Nym's dVPN mode splits this trust across two independent operators so that the Entry Gateway knows your IP but not your destination, the Exit Gateway knows your destination but not your IP, and neither can build a complete picture. Payment is handled through zk-nyms, making subscriptions unlinkable to activity.

Nym's mixnet mode goes further by adding timing obfuscation and cover traffic, which no traditional VPN offers; see Mixnet Mode for details.

Nym vs Tor

Tor is the best-known anonymous overlay network, routing traffic through three relays using Onion encryption so that no single relay sees both source and destination. It was designed in an era when global passive adversaries were considered unrealistic, and its architecture reflects that: packets flow through without delays and there is no cover traffic, which means an adversary watching both ends of a circuit can try and correlate timing to deanonymise users.

Nym's mixnet addresses this by adding random delays at each Mix Node to break timing correlations, cover traffic so observers can't tell when real communication is occurring, per-packet routing rather than Tor's per-session circuits (so there's no long-lived path to observe), and a blockchain-based topology instead of Tor's centralised directory authority.

The tradeoff is latency: Tor is faster because it doesn't add mixing delays, so it may be a better fit for general browsing where timing protection isn't needed.

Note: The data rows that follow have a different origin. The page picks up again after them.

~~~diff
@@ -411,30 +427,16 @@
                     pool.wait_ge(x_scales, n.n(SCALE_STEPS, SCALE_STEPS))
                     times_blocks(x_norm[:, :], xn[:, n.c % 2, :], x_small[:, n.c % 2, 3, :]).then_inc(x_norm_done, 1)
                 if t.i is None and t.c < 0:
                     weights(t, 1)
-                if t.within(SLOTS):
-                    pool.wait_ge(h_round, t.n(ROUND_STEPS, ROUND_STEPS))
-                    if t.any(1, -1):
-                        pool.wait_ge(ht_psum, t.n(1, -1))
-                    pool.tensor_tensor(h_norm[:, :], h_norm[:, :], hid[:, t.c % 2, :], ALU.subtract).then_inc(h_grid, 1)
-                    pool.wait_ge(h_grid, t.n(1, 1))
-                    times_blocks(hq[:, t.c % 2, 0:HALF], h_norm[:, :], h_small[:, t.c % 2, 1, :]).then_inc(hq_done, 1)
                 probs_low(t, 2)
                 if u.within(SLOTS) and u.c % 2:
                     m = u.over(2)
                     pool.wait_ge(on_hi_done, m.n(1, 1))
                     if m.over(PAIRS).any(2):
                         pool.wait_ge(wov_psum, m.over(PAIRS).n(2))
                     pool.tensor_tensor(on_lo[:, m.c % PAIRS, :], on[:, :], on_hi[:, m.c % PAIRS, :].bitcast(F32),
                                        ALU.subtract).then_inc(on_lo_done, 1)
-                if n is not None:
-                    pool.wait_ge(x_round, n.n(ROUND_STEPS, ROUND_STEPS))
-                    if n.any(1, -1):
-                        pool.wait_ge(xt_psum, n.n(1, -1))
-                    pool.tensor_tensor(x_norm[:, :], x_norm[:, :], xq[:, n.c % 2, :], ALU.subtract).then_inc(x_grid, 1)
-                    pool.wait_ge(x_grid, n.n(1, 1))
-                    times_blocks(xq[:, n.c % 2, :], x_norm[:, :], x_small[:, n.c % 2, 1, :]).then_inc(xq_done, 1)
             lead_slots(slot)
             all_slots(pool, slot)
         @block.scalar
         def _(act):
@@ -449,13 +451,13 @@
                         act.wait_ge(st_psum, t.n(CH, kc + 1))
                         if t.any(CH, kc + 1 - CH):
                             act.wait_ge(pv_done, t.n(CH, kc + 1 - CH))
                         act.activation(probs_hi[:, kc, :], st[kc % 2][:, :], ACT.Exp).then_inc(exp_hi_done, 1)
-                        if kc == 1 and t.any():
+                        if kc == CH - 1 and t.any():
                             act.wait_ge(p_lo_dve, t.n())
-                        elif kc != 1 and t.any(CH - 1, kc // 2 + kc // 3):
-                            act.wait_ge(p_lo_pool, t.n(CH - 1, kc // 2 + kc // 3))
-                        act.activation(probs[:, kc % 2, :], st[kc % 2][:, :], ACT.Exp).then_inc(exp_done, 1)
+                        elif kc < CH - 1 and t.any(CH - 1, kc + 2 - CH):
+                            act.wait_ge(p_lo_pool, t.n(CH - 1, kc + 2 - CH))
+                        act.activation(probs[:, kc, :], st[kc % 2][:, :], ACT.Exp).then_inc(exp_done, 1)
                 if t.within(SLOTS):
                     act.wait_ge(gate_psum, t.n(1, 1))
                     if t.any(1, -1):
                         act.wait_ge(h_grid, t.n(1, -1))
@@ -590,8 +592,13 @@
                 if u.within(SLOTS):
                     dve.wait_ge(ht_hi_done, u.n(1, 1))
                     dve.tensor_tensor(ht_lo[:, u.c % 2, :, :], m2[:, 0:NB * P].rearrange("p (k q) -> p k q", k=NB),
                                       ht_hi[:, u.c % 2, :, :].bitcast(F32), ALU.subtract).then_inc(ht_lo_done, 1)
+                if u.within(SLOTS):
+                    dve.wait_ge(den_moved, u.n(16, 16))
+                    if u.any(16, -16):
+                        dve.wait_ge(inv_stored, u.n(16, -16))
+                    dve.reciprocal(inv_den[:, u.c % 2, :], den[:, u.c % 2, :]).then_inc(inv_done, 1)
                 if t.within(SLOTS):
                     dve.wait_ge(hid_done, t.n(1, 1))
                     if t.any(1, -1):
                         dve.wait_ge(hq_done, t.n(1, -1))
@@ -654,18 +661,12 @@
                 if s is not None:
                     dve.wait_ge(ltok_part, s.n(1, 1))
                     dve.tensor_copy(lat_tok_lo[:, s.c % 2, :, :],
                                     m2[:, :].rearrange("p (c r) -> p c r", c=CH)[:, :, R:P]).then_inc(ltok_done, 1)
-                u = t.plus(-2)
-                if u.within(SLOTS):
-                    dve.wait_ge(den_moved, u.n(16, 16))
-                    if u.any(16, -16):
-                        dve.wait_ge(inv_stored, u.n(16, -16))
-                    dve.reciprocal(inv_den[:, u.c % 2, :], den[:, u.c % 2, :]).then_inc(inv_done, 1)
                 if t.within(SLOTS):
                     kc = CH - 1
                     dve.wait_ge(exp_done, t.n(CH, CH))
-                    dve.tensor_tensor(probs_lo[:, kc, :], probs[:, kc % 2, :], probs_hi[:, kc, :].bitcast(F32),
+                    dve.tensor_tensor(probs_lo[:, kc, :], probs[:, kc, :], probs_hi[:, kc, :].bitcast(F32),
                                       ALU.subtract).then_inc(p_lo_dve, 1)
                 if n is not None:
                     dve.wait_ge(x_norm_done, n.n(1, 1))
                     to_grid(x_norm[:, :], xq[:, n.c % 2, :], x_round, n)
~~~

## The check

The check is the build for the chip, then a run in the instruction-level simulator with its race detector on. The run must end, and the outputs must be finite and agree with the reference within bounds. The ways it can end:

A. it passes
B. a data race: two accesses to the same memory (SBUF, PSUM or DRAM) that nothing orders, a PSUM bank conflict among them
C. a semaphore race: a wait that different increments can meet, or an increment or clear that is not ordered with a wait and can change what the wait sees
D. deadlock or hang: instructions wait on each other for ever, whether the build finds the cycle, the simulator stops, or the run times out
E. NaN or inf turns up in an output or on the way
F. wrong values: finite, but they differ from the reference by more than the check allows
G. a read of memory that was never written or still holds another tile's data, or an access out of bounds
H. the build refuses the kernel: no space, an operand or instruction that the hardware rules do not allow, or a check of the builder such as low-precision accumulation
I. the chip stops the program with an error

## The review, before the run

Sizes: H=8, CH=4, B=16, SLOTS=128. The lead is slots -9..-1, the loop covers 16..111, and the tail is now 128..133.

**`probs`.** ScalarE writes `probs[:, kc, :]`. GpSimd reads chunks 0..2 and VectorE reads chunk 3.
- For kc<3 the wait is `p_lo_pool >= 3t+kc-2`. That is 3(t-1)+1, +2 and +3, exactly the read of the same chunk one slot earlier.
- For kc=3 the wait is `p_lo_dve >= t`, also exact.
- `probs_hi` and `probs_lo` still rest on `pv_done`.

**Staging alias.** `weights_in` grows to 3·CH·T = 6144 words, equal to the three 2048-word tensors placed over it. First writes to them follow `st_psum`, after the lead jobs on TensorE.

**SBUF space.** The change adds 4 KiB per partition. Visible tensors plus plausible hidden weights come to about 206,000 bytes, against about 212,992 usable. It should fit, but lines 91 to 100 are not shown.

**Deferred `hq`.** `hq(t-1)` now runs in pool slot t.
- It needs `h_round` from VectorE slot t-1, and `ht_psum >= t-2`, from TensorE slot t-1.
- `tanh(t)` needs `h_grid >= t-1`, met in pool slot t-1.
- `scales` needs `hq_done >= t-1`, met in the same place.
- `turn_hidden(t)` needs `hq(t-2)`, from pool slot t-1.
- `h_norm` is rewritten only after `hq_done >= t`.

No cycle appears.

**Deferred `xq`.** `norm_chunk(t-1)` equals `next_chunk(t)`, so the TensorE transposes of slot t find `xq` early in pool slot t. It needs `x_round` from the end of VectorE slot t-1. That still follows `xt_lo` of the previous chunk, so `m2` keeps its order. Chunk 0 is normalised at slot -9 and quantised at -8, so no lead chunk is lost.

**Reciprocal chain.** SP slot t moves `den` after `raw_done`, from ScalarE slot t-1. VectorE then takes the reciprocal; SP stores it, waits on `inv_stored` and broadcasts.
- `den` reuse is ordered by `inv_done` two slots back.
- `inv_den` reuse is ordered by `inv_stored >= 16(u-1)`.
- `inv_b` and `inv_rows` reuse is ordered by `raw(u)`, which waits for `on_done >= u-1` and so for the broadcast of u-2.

Nym's mixnet is designed for threat models where the adversary can perform traffic analysis.

Nym vs I2P

I2P replaces Tor's centralised directory authority with a distributed hash table, which improves decentralisation but introduces its own attack surface: DHT-based routing is vulnerable to eclipse attacks and Sybil attacks on the routing table. Like Tor, I2P provides no timing protection, so packets flow without delays or cover traffic.

Nym uses a blockchain-based topology registry rather than a DHT, which avoids the known attack vectors around DHT-based routing (e.g. eclipse attacks, Sybil attacks on the routing table). The mixing and cover traffic on top of that address the timing analysis gap that I2P shares with Tor.

Nym vs end-to-end encryption

End-to-end encryption systems like Signal encrypt messages on your device so that only the recipient can decrypt them, and the server never sees the content. But E2EE does nothing for metadata: the server still sees who you communicate with, when, how often, and how much, which on its own is enough to map relationships and infer sensitive activity.

Nym and E2EE are complementary: E2EE protects message content, Nym protects the metadata around it (who, when, how much). Using Signal over the Nym mixnet, for instance, would protect both message content and the communication metadata around it.

For a practical breakdown of when to use dVPN vs Mixnet mode, see Choosing a Mode.